● Instructions to follow:
Every line of the entries with the word "prod" in it should be shown.

━━━ Provided records ━━━

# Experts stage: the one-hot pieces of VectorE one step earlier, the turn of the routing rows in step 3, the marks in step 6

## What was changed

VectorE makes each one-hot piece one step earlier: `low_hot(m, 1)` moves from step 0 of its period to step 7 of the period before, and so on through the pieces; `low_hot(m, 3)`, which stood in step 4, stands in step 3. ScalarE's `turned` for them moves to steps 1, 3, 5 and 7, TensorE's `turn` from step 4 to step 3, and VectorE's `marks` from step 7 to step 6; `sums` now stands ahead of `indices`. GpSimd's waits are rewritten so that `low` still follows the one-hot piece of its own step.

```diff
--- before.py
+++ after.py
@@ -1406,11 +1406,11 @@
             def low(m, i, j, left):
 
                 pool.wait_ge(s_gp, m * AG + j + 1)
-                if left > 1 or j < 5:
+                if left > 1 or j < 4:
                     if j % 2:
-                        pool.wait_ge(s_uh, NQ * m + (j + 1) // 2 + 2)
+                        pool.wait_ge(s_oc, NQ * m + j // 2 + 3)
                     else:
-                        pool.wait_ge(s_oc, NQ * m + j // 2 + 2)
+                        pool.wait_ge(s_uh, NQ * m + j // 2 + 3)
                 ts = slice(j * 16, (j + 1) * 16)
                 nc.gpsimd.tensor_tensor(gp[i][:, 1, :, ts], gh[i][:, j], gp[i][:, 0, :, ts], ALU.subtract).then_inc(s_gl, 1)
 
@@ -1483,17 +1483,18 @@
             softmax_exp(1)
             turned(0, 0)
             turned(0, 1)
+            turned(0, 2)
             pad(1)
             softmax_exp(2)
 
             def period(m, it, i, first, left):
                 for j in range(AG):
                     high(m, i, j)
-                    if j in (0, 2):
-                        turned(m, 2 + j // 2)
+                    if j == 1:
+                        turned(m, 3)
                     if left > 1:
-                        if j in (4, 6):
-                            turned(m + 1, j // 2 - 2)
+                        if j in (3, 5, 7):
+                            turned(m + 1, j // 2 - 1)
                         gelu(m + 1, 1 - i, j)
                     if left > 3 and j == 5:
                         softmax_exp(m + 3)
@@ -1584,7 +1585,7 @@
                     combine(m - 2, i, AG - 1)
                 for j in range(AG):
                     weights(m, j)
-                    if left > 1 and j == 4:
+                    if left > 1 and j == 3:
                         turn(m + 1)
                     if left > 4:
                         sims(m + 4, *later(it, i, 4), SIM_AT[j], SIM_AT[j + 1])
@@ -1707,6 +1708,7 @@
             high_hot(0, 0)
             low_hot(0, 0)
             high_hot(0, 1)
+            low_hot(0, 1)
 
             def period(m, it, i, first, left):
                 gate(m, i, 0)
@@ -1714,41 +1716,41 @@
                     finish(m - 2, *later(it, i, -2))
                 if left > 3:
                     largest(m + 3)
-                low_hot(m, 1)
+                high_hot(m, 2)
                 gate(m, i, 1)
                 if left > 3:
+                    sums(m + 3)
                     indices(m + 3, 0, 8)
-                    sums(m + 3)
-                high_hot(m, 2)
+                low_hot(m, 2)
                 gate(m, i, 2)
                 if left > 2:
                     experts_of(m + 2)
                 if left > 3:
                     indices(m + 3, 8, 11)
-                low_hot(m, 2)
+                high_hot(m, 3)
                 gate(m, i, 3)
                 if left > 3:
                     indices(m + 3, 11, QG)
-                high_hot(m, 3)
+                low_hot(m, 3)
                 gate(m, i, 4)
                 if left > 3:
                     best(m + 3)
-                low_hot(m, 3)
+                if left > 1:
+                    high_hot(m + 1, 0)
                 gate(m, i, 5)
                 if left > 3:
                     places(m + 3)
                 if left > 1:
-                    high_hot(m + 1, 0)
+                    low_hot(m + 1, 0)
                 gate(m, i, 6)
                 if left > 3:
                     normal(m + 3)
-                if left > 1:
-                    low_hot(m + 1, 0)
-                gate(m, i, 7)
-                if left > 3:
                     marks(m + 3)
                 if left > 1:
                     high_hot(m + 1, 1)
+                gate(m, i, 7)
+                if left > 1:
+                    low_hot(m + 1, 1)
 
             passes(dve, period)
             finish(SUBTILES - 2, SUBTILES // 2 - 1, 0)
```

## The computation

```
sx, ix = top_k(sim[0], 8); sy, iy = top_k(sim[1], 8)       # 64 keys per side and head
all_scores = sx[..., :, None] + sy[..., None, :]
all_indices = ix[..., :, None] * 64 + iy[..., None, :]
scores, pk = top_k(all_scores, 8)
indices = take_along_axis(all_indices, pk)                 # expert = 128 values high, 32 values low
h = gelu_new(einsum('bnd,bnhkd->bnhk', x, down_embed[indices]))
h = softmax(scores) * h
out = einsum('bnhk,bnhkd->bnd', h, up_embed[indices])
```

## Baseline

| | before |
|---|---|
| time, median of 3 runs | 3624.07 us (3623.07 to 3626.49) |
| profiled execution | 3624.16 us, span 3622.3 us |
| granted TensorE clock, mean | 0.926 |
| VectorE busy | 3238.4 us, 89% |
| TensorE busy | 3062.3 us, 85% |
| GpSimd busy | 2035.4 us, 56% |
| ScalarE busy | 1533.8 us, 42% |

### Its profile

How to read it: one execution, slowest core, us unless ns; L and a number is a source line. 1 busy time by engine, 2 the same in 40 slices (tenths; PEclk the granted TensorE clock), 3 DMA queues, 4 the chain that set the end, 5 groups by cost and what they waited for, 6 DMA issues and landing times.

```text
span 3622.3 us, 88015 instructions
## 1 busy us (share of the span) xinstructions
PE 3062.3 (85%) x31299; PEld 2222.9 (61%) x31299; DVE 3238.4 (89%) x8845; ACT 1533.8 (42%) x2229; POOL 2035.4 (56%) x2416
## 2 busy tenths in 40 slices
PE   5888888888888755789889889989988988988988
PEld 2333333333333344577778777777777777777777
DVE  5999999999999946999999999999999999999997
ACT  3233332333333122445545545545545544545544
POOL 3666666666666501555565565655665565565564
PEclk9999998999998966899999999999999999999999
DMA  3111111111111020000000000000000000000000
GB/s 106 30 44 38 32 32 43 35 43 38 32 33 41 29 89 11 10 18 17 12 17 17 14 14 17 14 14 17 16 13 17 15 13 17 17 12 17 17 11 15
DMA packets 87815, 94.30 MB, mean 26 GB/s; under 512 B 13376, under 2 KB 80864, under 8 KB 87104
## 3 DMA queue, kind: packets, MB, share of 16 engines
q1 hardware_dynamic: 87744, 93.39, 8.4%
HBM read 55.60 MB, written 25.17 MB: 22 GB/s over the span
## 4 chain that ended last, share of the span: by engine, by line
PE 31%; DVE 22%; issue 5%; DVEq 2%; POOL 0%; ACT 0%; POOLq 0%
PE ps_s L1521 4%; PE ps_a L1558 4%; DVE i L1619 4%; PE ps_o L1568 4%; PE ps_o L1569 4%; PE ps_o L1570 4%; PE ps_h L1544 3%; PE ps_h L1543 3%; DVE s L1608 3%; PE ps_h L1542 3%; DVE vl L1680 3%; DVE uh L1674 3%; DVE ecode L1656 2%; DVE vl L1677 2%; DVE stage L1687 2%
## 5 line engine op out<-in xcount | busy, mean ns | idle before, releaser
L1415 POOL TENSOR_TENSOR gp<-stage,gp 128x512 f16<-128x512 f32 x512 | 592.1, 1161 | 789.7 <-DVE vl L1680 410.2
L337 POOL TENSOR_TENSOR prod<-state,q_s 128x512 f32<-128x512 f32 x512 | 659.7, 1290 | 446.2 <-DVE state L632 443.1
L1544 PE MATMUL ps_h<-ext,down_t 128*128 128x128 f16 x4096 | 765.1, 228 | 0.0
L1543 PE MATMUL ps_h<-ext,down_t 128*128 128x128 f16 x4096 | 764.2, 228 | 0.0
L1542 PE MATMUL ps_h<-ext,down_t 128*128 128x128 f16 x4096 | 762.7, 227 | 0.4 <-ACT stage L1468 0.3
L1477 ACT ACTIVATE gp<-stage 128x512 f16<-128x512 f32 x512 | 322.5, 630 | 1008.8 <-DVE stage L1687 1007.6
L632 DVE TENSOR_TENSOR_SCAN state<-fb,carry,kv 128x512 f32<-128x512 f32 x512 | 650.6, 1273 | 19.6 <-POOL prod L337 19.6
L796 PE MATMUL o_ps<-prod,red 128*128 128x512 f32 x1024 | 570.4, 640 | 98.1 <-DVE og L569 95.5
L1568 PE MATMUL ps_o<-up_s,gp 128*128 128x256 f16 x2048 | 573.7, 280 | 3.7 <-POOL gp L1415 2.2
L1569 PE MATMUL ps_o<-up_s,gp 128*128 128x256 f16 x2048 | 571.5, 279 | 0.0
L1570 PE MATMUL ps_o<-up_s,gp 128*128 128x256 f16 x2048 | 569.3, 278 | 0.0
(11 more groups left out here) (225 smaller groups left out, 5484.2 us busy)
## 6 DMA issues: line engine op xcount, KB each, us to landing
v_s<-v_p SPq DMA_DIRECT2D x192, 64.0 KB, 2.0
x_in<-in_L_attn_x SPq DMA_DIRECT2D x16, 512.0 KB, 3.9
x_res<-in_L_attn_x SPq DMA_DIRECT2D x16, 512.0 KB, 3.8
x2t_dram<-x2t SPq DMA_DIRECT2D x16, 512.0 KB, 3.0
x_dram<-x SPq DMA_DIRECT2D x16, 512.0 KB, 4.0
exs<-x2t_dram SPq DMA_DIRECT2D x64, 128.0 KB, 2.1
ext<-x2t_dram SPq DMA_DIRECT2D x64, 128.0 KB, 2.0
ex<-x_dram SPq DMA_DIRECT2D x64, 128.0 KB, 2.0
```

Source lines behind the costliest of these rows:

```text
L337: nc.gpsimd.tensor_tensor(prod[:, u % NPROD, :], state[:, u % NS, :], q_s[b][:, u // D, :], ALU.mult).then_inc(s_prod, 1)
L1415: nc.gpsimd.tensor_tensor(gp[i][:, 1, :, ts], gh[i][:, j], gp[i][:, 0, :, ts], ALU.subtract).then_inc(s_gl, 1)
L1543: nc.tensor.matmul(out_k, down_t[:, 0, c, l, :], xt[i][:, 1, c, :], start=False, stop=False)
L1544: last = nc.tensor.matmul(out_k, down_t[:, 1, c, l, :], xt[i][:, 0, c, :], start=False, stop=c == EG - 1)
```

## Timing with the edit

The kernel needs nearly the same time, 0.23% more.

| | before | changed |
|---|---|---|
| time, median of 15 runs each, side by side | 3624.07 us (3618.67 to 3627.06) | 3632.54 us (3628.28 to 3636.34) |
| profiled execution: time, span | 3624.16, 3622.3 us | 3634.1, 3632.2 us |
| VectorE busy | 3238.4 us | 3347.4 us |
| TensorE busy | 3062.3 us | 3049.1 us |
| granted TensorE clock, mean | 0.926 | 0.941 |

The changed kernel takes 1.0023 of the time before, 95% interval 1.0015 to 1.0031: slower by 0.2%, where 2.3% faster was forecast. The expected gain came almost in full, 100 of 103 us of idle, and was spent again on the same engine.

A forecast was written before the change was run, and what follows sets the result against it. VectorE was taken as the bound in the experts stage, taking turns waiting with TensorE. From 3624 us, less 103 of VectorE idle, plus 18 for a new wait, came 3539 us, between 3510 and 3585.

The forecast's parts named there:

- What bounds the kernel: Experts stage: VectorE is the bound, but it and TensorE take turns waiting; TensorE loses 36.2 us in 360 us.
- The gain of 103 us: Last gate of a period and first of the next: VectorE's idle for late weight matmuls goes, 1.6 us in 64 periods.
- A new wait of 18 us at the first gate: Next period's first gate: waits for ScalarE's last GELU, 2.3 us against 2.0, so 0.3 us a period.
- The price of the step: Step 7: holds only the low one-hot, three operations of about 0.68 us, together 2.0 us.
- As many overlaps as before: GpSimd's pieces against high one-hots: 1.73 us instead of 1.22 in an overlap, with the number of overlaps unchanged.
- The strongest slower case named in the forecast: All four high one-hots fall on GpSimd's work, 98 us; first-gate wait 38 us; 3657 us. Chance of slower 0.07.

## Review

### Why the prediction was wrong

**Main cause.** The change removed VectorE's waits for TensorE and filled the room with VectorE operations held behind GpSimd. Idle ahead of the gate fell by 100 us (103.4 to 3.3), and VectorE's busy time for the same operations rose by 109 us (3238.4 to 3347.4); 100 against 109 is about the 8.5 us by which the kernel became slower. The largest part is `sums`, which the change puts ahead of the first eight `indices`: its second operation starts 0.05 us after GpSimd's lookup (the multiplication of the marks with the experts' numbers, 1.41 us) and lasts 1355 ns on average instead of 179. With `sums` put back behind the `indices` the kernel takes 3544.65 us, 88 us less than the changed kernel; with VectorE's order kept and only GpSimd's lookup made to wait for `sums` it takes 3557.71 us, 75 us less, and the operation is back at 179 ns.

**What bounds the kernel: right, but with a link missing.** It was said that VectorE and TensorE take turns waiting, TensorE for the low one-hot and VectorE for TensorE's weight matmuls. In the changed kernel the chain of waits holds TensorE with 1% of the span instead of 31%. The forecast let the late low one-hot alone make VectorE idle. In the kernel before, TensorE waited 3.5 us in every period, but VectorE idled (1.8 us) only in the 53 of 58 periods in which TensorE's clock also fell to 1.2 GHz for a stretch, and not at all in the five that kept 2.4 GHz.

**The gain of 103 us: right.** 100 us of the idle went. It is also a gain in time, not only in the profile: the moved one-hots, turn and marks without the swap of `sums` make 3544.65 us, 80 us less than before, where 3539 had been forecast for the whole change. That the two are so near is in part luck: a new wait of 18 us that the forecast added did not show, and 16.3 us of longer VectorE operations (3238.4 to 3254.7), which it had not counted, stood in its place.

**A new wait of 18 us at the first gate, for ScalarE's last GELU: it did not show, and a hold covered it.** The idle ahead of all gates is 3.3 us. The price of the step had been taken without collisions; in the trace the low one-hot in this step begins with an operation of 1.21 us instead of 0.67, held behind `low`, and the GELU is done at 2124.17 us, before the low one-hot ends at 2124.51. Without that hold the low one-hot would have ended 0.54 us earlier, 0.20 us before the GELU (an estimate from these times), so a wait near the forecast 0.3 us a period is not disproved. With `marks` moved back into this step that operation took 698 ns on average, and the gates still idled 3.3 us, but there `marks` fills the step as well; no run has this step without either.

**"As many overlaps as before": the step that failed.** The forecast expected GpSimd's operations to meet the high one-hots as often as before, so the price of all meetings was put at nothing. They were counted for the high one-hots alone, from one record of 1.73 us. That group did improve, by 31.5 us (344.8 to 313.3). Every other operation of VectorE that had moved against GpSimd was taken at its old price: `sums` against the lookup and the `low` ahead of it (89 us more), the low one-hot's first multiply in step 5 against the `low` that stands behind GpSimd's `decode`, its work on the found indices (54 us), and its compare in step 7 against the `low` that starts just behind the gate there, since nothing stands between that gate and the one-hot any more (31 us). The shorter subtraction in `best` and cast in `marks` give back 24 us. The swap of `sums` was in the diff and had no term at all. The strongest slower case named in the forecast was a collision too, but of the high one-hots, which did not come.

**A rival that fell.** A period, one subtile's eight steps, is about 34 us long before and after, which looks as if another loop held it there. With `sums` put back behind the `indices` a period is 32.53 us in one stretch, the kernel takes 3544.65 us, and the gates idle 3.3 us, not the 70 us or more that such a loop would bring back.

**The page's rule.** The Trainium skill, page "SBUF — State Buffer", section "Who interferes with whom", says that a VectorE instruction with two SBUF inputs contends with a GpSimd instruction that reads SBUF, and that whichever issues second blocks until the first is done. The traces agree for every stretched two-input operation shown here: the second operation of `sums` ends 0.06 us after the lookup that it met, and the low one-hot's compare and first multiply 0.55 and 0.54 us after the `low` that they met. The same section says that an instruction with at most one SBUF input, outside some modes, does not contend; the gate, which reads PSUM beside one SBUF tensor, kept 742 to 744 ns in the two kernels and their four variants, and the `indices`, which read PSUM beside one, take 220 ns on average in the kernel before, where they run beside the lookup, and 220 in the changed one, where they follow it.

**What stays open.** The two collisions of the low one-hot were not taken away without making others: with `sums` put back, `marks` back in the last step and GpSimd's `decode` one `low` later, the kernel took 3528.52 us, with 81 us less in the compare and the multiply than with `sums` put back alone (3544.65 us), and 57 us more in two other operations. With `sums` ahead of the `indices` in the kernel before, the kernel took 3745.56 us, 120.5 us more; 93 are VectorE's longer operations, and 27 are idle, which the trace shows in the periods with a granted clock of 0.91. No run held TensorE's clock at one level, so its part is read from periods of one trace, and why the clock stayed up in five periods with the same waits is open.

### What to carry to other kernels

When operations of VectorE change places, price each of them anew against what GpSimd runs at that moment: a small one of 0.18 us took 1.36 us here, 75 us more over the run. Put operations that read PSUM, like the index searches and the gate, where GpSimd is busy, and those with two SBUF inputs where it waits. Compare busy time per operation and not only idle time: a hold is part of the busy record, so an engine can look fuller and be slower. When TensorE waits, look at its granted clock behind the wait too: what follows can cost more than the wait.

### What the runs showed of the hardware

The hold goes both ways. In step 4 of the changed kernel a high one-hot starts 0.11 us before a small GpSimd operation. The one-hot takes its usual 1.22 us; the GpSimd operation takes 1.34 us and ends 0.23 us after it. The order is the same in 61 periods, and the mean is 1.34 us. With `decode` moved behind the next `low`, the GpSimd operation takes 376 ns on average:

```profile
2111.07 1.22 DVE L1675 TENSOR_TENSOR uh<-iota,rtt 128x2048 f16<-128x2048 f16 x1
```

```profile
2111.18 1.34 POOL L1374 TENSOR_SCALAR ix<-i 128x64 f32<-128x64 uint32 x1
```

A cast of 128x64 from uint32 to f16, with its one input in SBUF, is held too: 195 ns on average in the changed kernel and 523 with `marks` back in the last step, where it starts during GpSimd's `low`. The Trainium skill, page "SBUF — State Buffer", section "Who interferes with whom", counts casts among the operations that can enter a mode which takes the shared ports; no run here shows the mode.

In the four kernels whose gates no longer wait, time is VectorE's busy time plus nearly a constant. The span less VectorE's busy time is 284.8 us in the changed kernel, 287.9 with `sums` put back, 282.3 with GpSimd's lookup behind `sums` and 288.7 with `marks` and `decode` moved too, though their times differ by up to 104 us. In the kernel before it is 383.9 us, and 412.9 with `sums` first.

━━━

● Problem solution:
L337 POOL TENSOR_TENSOR prod<-state,q_s 128x512 f32<-128x512 f32 x512 | 659.7, 1290 | 446.2 <-DVE state L632 443.1
L632 DVE TENSOR_TENSOR_SCAN state<-fb,carry,kv 128x512 f32<-128x512 f32 x512 | 650.6, 1273 | 19.6 <-POOL prod L337 19.6
L796 PE MATMUL o_ps<-prod,red 128*128 128x512 f32 x1024 | 570.4, 640 | 98.1 <-DVE og L569 95.5
L337: nc.gpsimd.tensor_tensor(prod[:, u % NPROD, :], state[:, u % NS, :], q_s[b][:, u // D, :], ALU.mult).then_inc(s_prod, 1)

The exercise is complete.